My main interest is the set of operators given in equation (2.7). It is claimed that the action of $W=SO(1,2)\times SO(3)\times SO(3)$ commutes with the operators $$B_0=\Gamma_{456789}\\B_1=\Gamma_{3456}\\B_2=\Gamma_{3789},$$ (where the subscripts on right-hand-sides indicate completely antisymmetrized products of 10D gamma matrices. Note that $SO(1,2)$ acts on the indices $012$, and the two $SO(3)$ groups act on $456$ and $789$ respectively.)
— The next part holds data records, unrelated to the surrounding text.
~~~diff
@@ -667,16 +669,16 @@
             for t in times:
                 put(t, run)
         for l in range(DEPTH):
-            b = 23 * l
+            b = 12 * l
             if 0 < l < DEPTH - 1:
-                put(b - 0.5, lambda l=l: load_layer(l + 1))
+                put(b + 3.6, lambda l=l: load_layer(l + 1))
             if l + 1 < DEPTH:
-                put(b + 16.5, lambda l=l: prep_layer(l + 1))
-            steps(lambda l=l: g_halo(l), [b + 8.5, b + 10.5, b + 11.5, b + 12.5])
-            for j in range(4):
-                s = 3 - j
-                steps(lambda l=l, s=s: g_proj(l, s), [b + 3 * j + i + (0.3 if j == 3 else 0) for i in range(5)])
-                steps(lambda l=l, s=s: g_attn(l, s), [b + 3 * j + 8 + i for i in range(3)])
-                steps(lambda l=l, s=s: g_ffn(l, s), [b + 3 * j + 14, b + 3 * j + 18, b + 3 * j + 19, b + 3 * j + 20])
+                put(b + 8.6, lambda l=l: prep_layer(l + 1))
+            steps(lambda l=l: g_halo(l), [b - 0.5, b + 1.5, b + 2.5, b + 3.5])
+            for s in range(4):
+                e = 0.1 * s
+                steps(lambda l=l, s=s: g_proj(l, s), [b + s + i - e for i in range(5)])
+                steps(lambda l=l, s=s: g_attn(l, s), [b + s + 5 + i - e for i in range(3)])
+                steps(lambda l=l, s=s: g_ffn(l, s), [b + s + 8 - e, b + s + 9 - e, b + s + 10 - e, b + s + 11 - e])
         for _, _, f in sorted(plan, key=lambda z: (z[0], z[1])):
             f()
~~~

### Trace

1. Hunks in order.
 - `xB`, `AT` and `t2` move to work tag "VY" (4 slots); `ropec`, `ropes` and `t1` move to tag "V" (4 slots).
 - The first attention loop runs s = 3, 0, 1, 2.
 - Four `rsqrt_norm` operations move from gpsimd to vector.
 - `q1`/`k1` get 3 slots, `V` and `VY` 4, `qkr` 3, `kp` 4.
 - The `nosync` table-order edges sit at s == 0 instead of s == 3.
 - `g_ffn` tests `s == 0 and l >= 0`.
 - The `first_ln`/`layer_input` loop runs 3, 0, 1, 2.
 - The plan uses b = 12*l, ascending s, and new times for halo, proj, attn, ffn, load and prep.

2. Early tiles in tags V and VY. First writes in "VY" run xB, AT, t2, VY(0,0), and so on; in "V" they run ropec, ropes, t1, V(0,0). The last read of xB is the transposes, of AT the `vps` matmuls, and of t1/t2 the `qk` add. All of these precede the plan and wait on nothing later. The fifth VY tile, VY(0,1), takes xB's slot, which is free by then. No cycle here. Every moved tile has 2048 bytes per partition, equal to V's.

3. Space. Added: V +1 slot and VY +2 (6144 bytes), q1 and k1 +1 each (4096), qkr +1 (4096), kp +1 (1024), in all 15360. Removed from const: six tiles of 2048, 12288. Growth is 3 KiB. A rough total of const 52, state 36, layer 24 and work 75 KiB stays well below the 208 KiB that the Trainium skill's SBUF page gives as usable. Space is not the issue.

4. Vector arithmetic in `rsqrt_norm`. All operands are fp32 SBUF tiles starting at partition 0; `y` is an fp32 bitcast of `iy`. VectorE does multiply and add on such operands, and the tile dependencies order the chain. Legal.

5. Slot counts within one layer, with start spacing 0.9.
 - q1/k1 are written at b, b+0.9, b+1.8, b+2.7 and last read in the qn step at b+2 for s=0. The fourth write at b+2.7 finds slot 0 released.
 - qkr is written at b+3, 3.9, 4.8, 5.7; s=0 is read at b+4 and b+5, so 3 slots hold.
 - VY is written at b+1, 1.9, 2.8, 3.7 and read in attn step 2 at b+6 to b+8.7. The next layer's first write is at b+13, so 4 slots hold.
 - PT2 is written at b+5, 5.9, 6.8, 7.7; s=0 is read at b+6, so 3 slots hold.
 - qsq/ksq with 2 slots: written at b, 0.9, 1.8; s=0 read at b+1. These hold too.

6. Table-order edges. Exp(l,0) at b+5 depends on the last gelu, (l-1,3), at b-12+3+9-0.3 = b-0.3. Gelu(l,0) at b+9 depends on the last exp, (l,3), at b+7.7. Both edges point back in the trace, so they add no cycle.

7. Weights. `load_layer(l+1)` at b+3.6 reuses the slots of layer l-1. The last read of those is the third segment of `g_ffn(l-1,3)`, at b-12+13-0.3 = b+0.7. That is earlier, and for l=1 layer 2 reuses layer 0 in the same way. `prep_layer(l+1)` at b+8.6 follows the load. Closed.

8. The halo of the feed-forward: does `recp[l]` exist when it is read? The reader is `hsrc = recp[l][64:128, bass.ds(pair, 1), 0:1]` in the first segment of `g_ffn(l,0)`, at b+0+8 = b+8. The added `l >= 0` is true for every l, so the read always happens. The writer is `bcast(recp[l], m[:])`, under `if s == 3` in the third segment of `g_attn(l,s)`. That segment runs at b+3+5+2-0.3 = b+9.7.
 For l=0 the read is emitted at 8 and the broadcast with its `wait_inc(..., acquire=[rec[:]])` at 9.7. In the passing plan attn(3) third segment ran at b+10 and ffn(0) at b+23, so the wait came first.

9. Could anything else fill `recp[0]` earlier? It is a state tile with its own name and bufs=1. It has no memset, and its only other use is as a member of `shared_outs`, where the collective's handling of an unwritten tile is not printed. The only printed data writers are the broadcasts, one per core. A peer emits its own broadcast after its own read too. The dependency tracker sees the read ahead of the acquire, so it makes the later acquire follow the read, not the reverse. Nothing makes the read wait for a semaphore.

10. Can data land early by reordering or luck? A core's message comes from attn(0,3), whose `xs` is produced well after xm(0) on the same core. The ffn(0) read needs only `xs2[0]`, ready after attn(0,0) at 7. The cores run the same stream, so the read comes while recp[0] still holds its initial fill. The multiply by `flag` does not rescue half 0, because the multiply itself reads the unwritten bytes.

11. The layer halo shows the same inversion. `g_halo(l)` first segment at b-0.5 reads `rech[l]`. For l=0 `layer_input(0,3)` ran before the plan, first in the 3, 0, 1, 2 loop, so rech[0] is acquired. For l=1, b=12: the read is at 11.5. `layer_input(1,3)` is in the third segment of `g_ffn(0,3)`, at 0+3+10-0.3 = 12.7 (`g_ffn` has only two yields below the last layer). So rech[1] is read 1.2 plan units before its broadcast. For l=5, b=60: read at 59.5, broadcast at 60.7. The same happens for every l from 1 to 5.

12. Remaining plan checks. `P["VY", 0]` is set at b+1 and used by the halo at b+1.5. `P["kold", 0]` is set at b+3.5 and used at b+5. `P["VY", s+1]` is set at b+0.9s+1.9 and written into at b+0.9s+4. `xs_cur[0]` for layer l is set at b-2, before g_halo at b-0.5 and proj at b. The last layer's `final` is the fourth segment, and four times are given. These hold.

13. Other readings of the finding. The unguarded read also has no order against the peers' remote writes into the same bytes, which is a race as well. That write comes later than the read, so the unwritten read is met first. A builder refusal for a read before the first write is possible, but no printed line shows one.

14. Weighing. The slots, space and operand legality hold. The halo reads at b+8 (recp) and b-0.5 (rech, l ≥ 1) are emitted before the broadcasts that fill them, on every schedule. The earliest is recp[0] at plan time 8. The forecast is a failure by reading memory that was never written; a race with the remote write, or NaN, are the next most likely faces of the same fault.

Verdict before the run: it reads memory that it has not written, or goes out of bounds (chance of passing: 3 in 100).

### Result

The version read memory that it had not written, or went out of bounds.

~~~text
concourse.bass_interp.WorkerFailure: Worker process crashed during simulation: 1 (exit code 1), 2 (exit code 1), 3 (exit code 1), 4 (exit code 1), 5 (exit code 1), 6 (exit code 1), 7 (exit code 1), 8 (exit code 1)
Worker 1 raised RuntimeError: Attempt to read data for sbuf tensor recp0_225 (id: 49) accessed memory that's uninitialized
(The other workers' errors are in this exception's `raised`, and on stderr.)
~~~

How does one prove that this is true?

• Minor comment to the post (v3): In the future please link to abstract pages rather than pdf files, e.g., arxiv.org/abs/0804.2902 – Qmechanic Mar 30 '18 at 19:35
• x-posted on math.OF: mathoverflow.net/q/296588/106114 – AccidentalFourierTransform Mar 30 '18 at 19:52
• @AccidentalFourierTransform My apologies, I was not aware that cross-posting between Physics.SE and MathOverflow is not encouraged. I have deleted the MathOverflow post. I would really appreciate it if the previous answer to my question is reinstated, as I was not able to read the answer before it was deleted, and I need this information urgently. – Mtheorist Mar 31 '18 at 6:14
• @Mtheorist cross-posting is ok, but it is preferred to say so explicitly (either in the post itself or in the comment section). – AccidentalFourierTransform Mar 31 '18 at 17:01
• @AccidentalFourierTransform Thank you for the clarification, and I appreciate you providing a screenshot of the deleted answer. Will keep in mind that it could be wrong. – Mtheorist Apr 1 '18 at 16:34

1 Answer

The $$B_0$$ is the chirality matrix of $$SO(6)\rightarrow SO(3)_X\times SO(3)_Y$$, namely $$\Gamma_{456789}$$.

The $$B_1$$ is the product between the gamma matrices of $$SO(3)_{X}$$, namely $$\Gamma_{456}$$, with $$\Gamma_3$$.

The $$B_{2}$$ is the product between the gamma matrices of $$SO(3)_{Y}$$, namely $$\Gamma_{789}$$, with $$\Gamma_3$$

You need to prove that $$\Gamma_{456789}$$, $$\Gamma_{3456}$$ and $$\Gamma_{3789}$$ commutes with $$\Gamma_{\mu\nu}$$ for $$\mu$$ and $$\nu$$ equal $$0,1,2$$ xor $$4,5,6$$ xor $$7,8,9$$. This is the same thing as showing that the number of indices that are equal between $$\Gamma_{\mu\nu}$$ and $$\Gamma_{456789}$$ is always even. That the number of indices that are equal between $$\Gamma_{\mu\nu}$$ and $$\Gamma_{3456}$$ are always even. That the number of indices that are equal between $$\Gamma_{\mu\nu}$$ and $$\Gamma_{3789}$$ are always even.